A secretaria também estabeleceu um termo de cooperação com o Instituto Jones dos Santos Neves (IJSN) para a elaboração de um material técnico de análise de indicadores. A ideia é que, com essa ferramenta, haja mais subsídios para a realização de debates regionais participativos e, assim, seja possível construir um diagnóstico consistente da educação no Estado. 


"Esse trabalho orientará a definição de metas e estratégias alinhadas às diretrizes nacionais e às especificidades do Espírito Santo, com vistas à consolidação de um planejamento factível, monitorável e orientado a resultados", sustenta a Sedu.


Paralelamente, a secretaria integra a rede de cooperação técnica para a elaboração dos Planos Decenais de Educação, iniciativa que vem apoiando tecnicamente as prefeituras na construção de seus Planos Municipais de Educação. 

"A atuação conjunta reafirma o compromisso do Estado com o regime de colaboração e com o fortalecimento das redes públicas de ensino, garantindo maior integração entre as esferas estadual e municipal na implementação das políticas educacionais", conclui a Sedu. 

Professor, sala de aula, educação
O planejamento é voltado para todas as etapas de ensino, da educação infantil à superior Divulgação

Metas do PNE

 O Plano Nacional de Educação foi sancionado pelo presidente Luiz Inácio Lula da Silva na última terça-feira (14). No total, o documento apresenta 19 objetivos, 73 metas e 372 estratégias e traz novos compromissos com a aprendizagem, a inclusão e a equidade.


Entre os resultados esperados, segundo o governo federal, está a alfabetização de pelo menos 80% das crianças ao final do 2º ano do ensino fundamental.
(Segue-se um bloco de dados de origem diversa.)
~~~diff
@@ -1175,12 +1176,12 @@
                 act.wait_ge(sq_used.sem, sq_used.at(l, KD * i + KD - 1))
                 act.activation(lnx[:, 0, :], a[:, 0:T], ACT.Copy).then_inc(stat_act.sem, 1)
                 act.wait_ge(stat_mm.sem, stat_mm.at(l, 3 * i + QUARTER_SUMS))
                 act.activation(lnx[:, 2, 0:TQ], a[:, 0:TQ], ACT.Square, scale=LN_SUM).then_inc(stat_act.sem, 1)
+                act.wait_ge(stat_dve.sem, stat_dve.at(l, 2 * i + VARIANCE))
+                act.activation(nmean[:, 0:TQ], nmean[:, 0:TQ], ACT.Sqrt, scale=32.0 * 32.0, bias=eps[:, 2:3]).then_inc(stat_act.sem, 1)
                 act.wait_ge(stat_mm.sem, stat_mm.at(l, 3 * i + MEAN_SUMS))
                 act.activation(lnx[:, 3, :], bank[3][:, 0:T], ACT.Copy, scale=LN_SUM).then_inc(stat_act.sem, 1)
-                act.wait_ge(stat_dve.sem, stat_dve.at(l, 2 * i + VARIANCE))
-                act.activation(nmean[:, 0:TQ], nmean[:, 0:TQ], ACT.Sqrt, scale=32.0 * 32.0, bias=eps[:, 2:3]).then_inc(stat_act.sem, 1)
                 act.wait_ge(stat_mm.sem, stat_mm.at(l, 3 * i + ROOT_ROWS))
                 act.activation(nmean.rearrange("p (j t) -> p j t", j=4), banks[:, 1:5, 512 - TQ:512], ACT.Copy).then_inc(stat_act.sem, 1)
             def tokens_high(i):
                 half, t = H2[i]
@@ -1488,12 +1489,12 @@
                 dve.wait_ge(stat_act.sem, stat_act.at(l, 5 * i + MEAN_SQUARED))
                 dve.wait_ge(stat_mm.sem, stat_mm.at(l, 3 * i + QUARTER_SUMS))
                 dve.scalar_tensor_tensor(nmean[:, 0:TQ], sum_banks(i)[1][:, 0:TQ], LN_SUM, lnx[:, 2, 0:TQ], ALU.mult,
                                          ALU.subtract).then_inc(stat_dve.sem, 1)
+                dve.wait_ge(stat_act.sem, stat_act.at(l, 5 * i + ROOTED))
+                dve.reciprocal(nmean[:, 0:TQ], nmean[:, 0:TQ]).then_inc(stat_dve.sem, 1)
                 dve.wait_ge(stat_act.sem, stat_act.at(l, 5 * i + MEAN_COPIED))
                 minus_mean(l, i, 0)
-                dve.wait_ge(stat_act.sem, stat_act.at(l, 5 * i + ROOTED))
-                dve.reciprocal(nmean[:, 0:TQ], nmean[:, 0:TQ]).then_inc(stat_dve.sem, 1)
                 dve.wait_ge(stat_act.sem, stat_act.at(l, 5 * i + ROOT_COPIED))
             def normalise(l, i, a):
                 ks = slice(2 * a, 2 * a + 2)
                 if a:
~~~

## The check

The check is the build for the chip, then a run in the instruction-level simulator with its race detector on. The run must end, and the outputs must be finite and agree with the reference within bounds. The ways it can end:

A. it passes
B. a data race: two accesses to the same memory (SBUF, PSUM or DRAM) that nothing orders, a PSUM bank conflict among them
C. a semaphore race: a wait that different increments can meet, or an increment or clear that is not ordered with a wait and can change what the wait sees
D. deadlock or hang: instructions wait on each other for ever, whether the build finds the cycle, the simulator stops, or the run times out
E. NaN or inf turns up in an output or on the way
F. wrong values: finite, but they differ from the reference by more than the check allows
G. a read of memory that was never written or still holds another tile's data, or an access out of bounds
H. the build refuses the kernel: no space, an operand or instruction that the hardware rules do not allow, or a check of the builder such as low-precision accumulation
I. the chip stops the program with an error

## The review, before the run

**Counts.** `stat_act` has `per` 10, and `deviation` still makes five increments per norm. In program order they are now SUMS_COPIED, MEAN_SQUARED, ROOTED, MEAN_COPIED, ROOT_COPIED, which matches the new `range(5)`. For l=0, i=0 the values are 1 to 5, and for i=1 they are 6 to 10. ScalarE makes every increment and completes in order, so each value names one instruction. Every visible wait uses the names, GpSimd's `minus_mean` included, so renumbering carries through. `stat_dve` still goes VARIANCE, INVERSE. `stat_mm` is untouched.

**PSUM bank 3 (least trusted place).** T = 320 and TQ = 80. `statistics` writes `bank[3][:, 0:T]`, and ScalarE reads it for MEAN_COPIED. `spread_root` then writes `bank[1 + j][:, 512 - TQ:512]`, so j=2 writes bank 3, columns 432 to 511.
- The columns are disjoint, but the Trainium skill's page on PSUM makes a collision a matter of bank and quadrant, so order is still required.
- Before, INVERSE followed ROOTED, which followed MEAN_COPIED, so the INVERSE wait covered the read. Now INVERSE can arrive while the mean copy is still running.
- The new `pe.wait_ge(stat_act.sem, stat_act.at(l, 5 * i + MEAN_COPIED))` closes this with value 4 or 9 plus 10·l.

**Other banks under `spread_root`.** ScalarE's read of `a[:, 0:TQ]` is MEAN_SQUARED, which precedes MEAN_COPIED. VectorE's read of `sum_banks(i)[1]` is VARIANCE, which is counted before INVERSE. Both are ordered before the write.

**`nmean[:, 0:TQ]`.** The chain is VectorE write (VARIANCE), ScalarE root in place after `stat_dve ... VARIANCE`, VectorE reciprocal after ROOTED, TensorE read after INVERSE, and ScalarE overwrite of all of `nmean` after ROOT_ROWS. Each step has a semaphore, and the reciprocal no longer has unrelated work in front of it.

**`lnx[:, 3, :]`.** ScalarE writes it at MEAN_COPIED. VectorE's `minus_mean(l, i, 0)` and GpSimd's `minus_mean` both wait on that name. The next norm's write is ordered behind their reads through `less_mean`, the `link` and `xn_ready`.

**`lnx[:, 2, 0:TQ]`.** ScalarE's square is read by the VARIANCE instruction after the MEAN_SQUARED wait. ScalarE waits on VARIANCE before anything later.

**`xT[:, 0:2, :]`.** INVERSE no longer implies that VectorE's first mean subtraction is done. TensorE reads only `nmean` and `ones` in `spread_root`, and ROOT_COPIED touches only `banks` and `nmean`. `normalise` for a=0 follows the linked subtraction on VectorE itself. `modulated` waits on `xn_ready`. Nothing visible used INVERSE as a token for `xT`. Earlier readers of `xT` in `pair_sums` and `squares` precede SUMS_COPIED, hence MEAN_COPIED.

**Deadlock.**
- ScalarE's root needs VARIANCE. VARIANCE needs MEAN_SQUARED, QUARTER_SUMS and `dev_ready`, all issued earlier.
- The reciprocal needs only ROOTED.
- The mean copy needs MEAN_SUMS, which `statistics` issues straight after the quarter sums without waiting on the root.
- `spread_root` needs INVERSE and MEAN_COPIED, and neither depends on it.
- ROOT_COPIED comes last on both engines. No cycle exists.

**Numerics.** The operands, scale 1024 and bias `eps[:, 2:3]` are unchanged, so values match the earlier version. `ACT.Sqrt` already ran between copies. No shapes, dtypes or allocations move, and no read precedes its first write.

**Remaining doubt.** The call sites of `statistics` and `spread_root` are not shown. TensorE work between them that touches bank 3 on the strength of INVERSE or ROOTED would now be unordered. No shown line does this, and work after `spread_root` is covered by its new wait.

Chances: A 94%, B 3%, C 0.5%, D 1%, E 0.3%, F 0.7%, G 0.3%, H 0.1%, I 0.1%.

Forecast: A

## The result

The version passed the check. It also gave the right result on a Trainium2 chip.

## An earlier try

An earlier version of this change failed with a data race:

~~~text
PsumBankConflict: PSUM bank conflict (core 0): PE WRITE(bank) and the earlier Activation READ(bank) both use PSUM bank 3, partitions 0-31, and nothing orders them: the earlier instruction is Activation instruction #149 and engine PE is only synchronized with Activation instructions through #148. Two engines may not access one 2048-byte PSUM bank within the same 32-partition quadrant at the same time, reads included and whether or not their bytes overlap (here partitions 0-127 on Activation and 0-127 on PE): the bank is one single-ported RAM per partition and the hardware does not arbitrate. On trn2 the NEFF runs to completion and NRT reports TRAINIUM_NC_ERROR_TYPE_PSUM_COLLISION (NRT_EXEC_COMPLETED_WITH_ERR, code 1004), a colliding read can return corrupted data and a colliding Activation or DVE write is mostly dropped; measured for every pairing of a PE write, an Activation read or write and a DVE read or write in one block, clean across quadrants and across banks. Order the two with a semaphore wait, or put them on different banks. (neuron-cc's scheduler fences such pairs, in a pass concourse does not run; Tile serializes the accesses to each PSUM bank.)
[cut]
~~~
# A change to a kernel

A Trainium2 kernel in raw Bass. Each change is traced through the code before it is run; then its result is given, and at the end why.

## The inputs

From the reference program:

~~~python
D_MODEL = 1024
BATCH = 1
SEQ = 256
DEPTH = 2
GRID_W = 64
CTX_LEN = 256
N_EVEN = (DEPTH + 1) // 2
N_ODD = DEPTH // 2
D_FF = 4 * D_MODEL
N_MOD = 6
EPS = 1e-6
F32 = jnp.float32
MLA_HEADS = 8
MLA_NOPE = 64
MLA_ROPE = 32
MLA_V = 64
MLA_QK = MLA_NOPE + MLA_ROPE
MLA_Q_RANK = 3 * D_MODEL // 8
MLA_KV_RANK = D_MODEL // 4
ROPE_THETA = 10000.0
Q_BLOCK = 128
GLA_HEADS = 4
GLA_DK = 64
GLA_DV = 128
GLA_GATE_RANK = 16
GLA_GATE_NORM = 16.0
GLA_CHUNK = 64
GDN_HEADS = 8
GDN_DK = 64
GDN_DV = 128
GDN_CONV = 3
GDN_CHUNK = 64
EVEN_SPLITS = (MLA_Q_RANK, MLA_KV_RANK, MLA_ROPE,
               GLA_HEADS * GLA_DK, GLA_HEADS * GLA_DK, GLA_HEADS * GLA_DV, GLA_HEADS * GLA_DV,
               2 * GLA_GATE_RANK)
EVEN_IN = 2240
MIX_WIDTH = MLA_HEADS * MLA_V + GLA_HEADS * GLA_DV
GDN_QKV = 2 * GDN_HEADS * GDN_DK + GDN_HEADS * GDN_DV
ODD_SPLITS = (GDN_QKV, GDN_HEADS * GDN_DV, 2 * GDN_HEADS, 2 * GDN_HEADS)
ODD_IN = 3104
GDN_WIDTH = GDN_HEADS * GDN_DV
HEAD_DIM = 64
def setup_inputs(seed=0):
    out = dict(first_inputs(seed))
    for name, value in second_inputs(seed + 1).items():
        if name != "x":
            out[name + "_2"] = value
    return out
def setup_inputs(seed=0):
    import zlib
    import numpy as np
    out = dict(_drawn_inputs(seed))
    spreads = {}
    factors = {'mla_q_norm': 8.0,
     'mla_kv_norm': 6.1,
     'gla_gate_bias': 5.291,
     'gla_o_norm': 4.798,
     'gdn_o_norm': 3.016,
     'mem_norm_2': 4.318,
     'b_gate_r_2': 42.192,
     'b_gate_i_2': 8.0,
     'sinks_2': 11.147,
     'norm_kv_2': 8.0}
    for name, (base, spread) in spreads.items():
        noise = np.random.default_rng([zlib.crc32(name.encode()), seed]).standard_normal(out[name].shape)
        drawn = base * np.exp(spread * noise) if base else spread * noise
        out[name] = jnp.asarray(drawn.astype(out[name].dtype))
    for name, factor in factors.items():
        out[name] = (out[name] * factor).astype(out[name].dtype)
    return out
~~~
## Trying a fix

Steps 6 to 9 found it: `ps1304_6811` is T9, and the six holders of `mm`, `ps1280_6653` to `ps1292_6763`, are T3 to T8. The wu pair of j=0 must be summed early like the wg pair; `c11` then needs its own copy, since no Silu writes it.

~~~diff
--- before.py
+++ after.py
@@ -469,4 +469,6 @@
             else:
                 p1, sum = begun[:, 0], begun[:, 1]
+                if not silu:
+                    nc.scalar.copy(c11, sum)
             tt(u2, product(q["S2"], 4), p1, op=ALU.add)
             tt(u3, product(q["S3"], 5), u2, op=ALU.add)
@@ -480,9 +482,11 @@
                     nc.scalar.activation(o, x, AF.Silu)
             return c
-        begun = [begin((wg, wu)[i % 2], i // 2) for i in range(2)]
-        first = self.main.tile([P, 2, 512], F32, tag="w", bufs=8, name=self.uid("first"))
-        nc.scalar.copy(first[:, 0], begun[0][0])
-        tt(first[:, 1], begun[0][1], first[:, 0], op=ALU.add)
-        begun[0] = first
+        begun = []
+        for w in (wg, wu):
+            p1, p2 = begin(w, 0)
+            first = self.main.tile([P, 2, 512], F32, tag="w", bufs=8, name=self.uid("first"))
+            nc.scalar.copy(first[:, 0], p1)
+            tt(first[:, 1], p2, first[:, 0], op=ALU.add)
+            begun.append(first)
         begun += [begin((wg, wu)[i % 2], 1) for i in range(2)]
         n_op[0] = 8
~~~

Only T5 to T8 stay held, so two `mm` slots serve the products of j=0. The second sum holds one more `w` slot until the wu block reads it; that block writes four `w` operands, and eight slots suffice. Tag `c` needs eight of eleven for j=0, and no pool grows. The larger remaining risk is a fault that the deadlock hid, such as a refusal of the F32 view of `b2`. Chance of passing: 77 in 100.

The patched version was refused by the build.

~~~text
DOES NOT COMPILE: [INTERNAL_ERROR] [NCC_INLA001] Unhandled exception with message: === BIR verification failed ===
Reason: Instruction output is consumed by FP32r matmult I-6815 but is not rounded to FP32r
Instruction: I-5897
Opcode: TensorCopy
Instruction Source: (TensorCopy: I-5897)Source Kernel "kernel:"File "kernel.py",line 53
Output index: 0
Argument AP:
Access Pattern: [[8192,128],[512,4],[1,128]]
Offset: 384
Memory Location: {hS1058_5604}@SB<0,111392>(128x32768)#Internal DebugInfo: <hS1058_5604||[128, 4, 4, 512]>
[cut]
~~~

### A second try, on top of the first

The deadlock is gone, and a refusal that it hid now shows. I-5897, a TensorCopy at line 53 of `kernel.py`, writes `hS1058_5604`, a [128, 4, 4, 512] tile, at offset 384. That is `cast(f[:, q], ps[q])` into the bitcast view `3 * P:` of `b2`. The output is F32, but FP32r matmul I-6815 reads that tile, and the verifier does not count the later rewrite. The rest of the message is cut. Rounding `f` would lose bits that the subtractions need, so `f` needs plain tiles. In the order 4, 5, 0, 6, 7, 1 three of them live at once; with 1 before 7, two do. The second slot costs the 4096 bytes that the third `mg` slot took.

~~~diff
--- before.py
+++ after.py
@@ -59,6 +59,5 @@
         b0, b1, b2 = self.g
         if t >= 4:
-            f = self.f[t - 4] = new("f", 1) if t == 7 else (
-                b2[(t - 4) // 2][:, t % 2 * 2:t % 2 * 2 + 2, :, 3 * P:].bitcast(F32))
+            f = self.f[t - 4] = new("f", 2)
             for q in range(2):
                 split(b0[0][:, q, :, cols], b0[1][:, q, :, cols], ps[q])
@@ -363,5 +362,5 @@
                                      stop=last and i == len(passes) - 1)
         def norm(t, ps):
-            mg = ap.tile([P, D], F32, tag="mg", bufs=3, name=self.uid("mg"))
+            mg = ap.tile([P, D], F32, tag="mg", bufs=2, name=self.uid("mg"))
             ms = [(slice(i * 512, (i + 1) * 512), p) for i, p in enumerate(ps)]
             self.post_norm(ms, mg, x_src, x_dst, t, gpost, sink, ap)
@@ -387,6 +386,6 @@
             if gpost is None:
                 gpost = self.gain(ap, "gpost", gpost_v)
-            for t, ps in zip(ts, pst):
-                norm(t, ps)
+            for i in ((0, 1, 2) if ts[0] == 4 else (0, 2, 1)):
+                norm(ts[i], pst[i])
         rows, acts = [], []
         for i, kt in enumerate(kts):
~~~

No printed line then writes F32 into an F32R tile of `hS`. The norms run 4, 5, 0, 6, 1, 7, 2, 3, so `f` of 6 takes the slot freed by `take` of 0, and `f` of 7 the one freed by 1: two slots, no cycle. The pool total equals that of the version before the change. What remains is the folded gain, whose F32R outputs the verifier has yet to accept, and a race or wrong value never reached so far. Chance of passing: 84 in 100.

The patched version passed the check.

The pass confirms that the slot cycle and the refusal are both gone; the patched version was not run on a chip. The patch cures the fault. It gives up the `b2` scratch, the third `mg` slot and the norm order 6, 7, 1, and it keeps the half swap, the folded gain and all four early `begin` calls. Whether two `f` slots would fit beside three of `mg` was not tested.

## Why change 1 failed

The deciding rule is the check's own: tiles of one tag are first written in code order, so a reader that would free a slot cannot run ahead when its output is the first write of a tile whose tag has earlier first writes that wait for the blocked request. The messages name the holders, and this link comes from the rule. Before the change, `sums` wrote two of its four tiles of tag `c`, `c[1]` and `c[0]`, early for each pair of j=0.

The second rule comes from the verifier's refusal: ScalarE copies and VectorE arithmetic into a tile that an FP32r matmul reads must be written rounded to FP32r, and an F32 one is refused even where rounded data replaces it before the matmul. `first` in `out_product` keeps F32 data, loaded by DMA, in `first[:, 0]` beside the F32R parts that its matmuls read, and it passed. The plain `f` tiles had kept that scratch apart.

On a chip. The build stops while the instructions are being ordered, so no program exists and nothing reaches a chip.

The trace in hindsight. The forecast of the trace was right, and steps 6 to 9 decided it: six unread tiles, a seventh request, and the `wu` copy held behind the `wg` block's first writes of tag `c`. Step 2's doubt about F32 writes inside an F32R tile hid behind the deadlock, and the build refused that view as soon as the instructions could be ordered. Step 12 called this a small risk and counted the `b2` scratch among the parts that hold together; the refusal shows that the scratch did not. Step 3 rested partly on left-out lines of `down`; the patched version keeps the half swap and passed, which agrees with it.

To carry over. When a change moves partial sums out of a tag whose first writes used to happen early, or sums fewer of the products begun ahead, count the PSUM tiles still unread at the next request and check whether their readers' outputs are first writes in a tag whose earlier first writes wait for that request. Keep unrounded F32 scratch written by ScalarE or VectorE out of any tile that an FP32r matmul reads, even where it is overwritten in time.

A ideia é que a meta seja alcançada em cinco anos. Outra previsão do PNE é que a universalização da alfabetização na idade certa ocorra em uma década. 


O plano abrange da educação infantil à pós-graduação, com o reconhecimento de ações como a alfabetização, a valorização docente, a conectividade e a sustentabilidade socioambiental. 


Confira algumas metas:


  1. 60% das crianças de até 3 anos matriculadas na educação infantil (2036);

  2. 65% das escolas e 50% dos estudantes em tempo integral (2036);

  3. 100% dos estudantes alfabetizados até 2036;

  4. Oferta de educação profissional e tecnológica para pelo menos 50% dos estudantes de ensino médio até 2036;

  5. Condições mínimas de funcionamento e salubridade em todas as escolas públicas de educação básica até o terceiro ano de vigência do plano;

  6. Ampliar o investimento público em educação para 7,5% do Produto Interno Bruto (PIB) do país em sete anos e chegar a 10% do PIB em uma década.